Understanding Task Transfer in Vision-Language Models

Published: 23 Sept 2025, Last Modified: 17 Nov 2025UniReps2025EveryoneRevisionsBibTeXCC BY 4.0
Supplementary Material: pdf
Track: Extended Abstract Track
Keywords: VLM, perception, finetuning, task transfer
TL;DR: We measure how finetuning on one perception task transfers to others in VLMs, introduce a new metric (PGF), and uncover task cliques, asymmetries, and scale effects for better training design.
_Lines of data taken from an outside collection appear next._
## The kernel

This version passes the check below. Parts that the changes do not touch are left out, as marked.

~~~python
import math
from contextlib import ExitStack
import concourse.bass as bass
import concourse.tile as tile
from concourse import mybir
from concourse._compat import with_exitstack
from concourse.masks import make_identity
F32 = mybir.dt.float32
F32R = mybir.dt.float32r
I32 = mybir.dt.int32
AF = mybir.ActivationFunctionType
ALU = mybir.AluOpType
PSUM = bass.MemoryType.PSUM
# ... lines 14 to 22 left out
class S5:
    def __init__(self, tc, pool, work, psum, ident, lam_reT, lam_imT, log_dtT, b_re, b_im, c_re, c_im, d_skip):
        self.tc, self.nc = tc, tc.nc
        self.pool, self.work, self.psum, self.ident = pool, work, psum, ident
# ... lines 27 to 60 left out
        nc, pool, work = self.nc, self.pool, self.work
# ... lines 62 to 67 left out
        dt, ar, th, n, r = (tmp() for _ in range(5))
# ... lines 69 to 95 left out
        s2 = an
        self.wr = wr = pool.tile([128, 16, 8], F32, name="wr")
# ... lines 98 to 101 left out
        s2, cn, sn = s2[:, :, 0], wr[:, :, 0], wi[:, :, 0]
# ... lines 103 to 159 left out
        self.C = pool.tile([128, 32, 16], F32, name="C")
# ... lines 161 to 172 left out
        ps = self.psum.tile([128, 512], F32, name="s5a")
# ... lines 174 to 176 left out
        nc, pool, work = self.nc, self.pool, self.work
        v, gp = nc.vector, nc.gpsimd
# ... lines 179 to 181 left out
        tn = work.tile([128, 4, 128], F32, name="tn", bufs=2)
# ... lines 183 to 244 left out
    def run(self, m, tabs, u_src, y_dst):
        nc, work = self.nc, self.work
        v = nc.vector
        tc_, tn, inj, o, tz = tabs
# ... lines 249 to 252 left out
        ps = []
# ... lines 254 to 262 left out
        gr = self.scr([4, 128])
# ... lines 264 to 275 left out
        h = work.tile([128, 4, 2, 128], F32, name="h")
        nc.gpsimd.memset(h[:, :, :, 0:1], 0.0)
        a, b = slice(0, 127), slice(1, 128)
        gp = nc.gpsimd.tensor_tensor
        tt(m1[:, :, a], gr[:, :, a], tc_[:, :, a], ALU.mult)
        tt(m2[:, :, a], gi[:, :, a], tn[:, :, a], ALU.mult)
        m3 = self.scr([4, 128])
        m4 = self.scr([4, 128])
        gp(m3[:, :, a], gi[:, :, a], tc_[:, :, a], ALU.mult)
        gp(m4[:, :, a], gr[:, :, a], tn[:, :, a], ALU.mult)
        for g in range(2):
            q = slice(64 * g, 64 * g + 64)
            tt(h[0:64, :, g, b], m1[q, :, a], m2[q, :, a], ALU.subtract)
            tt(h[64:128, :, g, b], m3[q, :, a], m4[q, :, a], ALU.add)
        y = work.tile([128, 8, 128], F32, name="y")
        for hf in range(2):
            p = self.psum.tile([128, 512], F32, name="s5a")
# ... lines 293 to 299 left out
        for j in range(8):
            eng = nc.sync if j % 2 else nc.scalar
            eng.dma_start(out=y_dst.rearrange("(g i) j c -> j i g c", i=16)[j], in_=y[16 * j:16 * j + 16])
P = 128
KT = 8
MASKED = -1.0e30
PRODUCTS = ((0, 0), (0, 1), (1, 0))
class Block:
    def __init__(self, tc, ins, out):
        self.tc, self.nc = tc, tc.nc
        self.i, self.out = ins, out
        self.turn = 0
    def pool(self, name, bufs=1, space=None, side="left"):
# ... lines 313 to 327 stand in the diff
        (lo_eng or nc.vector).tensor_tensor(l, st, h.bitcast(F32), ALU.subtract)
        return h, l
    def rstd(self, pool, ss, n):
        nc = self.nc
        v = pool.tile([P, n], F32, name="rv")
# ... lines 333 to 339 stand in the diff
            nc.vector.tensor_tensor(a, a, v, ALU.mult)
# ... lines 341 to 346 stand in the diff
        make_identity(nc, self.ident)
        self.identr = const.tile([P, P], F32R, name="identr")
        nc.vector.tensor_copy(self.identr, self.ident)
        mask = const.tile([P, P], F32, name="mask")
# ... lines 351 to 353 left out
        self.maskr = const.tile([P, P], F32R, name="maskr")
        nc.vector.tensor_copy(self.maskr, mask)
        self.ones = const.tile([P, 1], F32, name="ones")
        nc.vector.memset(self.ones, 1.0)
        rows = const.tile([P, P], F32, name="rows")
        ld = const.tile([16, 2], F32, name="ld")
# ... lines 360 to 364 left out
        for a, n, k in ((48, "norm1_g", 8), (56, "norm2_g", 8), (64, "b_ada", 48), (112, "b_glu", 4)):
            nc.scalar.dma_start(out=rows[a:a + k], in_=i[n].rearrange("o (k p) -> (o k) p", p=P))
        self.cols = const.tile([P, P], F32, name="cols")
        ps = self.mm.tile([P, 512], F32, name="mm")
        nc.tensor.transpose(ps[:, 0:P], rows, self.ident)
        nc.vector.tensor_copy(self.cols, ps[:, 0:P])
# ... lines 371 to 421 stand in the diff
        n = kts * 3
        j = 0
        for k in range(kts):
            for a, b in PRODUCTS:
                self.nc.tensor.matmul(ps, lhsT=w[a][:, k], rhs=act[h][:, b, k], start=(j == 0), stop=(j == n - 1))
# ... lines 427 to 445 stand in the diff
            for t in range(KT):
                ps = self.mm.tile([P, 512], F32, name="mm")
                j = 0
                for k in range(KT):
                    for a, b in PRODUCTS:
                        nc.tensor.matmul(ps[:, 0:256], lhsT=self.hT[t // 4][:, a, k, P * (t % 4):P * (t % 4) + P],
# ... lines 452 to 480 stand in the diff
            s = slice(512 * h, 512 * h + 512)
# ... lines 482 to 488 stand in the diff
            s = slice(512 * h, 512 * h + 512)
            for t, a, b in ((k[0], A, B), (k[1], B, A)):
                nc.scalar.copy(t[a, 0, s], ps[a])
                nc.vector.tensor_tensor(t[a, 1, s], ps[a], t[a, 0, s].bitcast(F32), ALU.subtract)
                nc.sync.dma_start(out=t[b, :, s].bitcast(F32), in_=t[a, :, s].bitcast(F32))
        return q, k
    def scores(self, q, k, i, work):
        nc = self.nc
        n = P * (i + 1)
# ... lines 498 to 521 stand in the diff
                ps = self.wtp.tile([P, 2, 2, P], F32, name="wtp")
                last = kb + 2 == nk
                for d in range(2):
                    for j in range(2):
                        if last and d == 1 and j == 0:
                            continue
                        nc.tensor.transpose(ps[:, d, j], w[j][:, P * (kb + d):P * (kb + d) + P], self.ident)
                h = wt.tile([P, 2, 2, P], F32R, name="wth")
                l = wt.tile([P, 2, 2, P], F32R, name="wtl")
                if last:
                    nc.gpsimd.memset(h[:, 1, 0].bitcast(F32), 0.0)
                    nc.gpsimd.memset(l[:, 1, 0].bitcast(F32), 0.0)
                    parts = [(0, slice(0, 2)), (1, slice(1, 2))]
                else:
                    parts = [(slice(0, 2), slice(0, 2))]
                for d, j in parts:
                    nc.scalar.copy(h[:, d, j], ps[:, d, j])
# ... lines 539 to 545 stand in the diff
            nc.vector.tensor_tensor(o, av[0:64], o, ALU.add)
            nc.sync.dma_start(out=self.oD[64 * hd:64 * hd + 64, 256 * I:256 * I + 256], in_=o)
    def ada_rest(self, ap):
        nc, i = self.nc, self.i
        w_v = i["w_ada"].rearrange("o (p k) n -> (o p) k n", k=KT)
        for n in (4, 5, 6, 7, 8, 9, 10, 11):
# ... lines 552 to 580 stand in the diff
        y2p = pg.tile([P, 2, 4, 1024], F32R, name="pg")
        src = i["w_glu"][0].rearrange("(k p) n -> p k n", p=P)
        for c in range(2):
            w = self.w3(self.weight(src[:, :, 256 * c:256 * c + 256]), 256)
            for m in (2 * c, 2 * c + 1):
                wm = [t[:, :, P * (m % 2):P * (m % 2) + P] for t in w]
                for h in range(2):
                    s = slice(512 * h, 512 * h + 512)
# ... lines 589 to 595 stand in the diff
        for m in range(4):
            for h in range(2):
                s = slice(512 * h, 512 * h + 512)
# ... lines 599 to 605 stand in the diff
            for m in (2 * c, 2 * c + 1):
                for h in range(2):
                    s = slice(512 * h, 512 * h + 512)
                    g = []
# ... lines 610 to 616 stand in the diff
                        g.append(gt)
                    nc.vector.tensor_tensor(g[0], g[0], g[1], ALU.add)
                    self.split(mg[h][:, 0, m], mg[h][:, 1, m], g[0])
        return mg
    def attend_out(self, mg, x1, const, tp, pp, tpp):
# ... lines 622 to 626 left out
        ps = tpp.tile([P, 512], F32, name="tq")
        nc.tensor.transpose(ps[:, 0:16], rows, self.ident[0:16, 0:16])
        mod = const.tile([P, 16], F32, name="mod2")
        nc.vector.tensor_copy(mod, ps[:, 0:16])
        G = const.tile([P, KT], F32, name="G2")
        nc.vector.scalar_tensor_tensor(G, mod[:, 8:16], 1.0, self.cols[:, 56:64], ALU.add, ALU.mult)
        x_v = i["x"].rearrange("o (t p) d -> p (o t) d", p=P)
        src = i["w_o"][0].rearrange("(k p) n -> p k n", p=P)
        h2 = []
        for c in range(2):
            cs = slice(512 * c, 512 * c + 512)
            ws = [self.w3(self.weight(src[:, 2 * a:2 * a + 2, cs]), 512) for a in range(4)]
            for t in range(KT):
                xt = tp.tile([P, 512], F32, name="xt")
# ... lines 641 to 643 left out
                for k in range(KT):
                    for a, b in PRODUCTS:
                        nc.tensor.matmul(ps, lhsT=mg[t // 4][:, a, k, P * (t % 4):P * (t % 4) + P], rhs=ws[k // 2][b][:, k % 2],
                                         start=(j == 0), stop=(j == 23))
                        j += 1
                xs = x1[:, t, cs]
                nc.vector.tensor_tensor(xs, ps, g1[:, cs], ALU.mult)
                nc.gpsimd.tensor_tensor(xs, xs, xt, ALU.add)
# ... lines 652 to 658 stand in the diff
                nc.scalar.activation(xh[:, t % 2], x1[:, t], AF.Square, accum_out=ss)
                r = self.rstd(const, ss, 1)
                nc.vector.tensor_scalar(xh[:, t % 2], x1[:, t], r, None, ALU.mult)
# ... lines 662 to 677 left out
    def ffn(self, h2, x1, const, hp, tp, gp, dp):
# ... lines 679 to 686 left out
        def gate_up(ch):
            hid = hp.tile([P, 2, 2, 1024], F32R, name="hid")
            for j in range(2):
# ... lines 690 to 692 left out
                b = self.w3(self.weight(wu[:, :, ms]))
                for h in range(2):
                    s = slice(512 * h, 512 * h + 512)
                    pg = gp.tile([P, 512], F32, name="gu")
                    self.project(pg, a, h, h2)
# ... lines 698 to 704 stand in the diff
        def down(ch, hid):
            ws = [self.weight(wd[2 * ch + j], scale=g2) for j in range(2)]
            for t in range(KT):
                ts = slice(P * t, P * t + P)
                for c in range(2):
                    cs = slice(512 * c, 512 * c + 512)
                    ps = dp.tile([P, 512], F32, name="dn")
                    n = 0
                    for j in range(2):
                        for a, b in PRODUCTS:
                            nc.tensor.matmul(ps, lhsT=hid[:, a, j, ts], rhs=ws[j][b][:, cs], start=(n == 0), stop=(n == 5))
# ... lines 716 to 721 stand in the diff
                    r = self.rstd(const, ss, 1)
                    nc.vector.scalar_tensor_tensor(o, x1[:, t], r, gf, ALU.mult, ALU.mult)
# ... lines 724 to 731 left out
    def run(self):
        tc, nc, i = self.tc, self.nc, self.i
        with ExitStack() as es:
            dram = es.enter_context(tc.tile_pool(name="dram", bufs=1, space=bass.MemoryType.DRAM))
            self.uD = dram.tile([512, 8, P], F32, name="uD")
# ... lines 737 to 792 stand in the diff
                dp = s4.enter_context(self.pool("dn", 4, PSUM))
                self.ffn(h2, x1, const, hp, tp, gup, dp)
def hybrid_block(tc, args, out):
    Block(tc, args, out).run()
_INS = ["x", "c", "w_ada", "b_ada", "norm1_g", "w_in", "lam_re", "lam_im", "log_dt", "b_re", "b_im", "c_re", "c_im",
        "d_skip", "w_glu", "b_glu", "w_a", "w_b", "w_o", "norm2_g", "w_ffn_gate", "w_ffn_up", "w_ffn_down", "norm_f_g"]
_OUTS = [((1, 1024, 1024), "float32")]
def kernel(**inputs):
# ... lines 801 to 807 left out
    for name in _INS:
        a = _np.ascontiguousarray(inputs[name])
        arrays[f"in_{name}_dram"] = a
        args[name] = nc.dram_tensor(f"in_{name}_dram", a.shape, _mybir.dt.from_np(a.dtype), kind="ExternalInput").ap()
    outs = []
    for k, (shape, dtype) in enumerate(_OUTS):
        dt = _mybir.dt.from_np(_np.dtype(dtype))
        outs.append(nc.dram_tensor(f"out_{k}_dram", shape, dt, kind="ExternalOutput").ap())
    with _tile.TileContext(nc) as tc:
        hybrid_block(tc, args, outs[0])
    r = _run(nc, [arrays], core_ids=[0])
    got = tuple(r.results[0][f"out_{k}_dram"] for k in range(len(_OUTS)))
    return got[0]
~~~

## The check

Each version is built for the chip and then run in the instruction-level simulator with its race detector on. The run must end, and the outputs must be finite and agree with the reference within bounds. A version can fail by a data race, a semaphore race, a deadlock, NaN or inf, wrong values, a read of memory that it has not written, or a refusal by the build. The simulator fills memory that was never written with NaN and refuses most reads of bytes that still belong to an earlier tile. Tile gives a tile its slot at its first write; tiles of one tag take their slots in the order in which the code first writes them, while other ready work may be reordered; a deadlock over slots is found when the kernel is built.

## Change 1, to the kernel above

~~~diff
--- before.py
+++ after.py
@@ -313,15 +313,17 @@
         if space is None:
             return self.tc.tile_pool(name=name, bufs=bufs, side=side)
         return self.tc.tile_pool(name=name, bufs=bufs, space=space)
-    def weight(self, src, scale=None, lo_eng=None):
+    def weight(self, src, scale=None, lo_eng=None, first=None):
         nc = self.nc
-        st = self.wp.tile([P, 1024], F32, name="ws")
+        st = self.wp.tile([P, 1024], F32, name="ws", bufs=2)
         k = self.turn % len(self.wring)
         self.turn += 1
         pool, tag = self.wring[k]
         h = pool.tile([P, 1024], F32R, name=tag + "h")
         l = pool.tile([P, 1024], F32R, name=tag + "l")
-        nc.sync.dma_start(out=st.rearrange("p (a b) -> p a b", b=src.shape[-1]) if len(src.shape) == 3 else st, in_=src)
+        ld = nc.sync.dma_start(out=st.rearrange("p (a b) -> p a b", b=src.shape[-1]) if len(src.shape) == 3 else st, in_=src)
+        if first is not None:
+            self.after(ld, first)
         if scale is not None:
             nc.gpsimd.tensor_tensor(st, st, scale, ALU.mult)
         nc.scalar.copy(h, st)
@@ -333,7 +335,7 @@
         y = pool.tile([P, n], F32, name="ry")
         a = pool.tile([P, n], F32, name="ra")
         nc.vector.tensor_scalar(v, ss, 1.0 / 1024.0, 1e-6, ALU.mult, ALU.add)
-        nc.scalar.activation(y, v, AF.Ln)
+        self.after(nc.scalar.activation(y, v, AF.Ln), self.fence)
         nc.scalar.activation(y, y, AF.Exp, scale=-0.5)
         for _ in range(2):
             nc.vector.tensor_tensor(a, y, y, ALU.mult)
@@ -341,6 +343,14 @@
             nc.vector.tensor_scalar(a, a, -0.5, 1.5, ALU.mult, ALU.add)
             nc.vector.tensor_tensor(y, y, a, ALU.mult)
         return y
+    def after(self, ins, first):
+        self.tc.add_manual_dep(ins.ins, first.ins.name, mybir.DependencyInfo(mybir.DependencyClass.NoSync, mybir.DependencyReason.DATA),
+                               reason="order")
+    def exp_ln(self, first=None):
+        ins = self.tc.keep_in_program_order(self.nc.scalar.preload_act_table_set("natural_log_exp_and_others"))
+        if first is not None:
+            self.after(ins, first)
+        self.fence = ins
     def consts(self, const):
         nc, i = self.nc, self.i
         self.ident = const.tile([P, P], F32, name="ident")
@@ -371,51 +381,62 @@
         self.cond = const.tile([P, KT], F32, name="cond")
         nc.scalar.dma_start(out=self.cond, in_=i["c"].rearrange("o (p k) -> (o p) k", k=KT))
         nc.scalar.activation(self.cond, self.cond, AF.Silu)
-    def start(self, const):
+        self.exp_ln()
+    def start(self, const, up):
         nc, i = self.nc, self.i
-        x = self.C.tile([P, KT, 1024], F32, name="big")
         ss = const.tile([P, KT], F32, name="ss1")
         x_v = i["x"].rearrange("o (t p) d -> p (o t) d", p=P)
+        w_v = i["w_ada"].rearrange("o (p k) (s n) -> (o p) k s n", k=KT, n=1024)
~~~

Abstract: Vision–Language Models (VLMs) have achieved strong performance across diverse multimodal benchmarks through multitask training. Yet, these models struggle on visual perception tasks, falling way behind human-level performance. These models are often finetuned on a multitude of tasks. However, it is unclear how finetuning on one perception task influences zero-shot performance on others, a question that is crucial for designing efficient training strategies. In this work, we study how finetuning on one perception task affects the model's performance on other perception tasks and present the first systematic study of task transferability in VLMs within the perception domain. We introduce Performance Gap Factor (PGF), a novel metric that quantifies transfer by jointly capturing its breadth (how many tasks are affected) and magnitude (the strength of influence). Using three open-weight VLMs across 13 perception tasks, we construct a task graph that uncovers inter-task relationships previously unexplored in the multimodal setting. Our analysis reveals distinct cliques of mutually beneficial as well as mutually detrimental tasks. We also categorise tasks into different personas based on their transfer properties. These findings highlight both opportunities for positive transfer and risks of negative interference, offering actionable guidance for curating finetuning strategies and advancing general-purpose VLMs.